Coastal Trapped Wave mode solver
This function finds 2D Coastal Trapped Wave modes, providing fields for velocity and pressure depend on depth and cross-shore distance. The user defines the wave frequency and the eigenvalue provides the alongshore wavenumber. The modes are orthogonal with respect to spatially-integrated along-shore energy flux.
The code was in:
Kelly, S. M. and S. Ogbuka (2022), The geography of mode-1 internal tide energy loss, J. Phys. Oceanogr., 52, 1835-1848, doi:10.1175/JPO-D-21-0220.1.
2D basin mode solver
This function finds 2D modes in enclosed basins using the "Proudman-Rao method", providing fields for transport (the vertical integral of velocity) and surface elevation that depend on the horizontal coordinate. The user provides bottom bathymetry and the eigenvalue provides the modal frequency. The modes are orthogonal with respect area integrals of mechanical energy.
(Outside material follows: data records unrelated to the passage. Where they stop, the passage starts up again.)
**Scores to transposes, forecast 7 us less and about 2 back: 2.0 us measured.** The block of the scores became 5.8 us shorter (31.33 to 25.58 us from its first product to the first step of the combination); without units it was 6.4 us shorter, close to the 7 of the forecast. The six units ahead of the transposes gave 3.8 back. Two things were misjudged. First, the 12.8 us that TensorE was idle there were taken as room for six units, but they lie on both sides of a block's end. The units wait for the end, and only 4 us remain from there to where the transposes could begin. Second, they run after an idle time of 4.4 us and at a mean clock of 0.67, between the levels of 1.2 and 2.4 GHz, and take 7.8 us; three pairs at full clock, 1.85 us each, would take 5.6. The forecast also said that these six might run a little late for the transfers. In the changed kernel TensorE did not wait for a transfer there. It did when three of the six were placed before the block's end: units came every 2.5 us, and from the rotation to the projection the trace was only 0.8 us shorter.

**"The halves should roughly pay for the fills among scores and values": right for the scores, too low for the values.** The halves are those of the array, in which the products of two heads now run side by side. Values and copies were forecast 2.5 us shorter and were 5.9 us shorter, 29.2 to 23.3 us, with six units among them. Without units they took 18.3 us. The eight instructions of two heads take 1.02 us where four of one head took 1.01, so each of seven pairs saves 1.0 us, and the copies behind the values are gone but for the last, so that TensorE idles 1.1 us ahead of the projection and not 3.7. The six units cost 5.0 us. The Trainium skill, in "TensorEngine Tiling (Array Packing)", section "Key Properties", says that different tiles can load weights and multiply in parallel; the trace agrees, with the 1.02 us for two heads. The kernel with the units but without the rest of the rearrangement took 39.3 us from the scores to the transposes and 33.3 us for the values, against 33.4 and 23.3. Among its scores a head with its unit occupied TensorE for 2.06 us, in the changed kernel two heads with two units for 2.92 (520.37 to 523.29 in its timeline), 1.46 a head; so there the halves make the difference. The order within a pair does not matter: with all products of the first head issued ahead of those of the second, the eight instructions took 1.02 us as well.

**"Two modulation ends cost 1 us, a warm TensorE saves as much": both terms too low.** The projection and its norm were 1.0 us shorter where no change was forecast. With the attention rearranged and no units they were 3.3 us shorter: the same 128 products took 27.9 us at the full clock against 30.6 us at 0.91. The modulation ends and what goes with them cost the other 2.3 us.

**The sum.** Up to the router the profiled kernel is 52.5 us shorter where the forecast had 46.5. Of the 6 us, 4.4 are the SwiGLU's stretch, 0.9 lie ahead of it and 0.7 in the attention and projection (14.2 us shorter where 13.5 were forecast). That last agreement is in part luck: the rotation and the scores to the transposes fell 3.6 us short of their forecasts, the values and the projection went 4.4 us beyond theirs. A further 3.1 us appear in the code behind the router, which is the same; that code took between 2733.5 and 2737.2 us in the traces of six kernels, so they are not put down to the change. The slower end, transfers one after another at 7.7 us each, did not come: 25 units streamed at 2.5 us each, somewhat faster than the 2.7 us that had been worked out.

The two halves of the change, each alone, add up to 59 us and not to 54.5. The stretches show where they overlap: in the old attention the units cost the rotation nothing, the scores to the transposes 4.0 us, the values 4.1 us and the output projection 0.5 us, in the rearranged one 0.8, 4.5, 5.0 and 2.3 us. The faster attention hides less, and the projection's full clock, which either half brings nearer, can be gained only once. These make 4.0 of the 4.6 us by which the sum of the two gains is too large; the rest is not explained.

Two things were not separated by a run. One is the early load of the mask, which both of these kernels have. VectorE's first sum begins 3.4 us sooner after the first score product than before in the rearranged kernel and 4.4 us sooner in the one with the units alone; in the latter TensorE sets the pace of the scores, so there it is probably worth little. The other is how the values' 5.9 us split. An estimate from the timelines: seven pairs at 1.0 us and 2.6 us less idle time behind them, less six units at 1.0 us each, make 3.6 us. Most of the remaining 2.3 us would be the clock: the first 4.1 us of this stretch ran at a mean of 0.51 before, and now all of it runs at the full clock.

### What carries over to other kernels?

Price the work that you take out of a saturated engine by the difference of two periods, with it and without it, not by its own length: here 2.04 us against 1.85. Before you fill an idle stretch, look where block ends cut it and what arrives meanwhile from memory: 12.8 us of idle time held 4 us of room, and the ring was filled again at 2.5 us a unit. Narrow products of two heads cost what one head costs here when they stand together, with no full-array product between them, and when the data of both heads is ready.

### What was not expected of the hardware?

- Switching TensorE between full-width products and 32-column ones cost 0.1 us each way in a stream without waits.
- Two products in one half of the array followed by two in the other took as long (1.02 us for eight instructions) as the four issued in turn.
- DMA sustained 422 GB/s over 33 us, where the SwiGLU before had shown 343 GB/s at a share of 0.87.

The method is developed and explained in:
D. B. Rao and D. J. Schwab (1976), Two dimensional normal modes in arbitrary enclosed basins on a rotating Earth: application to Lakes Ontario and Superiror, Phil. Trans. Roy. Soc. London A, 281, 63-96, doi:10.1098/rsta.1976.0021
This specific matlab code was used in:
Kelly, S. M., M. Mansur and E. L. Green (2024), Predicting surface oscillations in Lake Superior from normal mode dynamics, J. Phys. Oceanogr., 54, 427-444, doi:10.1175/JPO-D-23-0079.1.
Other Matlab functions
Some useful functions for analyzing internal tides are:
MODES.m uses a finite-difference algorithm to compute hydrostatic normal vertical modes with a rigid lid, flat bottom, and arbitrary stratification. MODES_FS.m uses a spectral algorithm to compute hydrostatic normal vertical modes with a free-surface (or rigid-lid), flat bottom, and arbitrary stratification. MODES_FAST.m solves the rigid-lid problem very quickly by using the Fast Fourier Transform (FFT) and analytical solutions to the coupling integrals. POTENTIAL.m computes the tidal potential and equilibrium tide using the methods of
Munk, W. H., and D. E. Cartwright (1966), Tidal spectroscopy and prediction, Phil. Trans. Roy. Soc. London A, 259, 533-581.
MODES.m and POTENTIAL.m were used in
Kelly, S. M., N. L. Jones, G. N. Ivey, and R. J. Lowe (2015), Internal tide spectroscopy and prediction in the Timor Sea, J. Phys. Oceanogr., 45, e-View, doi:10.1175/JPO-D-14-0007.1.
The spectral algorithm used in MODES_FS.m is derived and tested in
Kelly, S. M. (2016), The Vertical Mode Decomposition of Tides in the Presence of a Free Surface and Arbitrary Topography, J. Phys. Oceanogr., Submitted.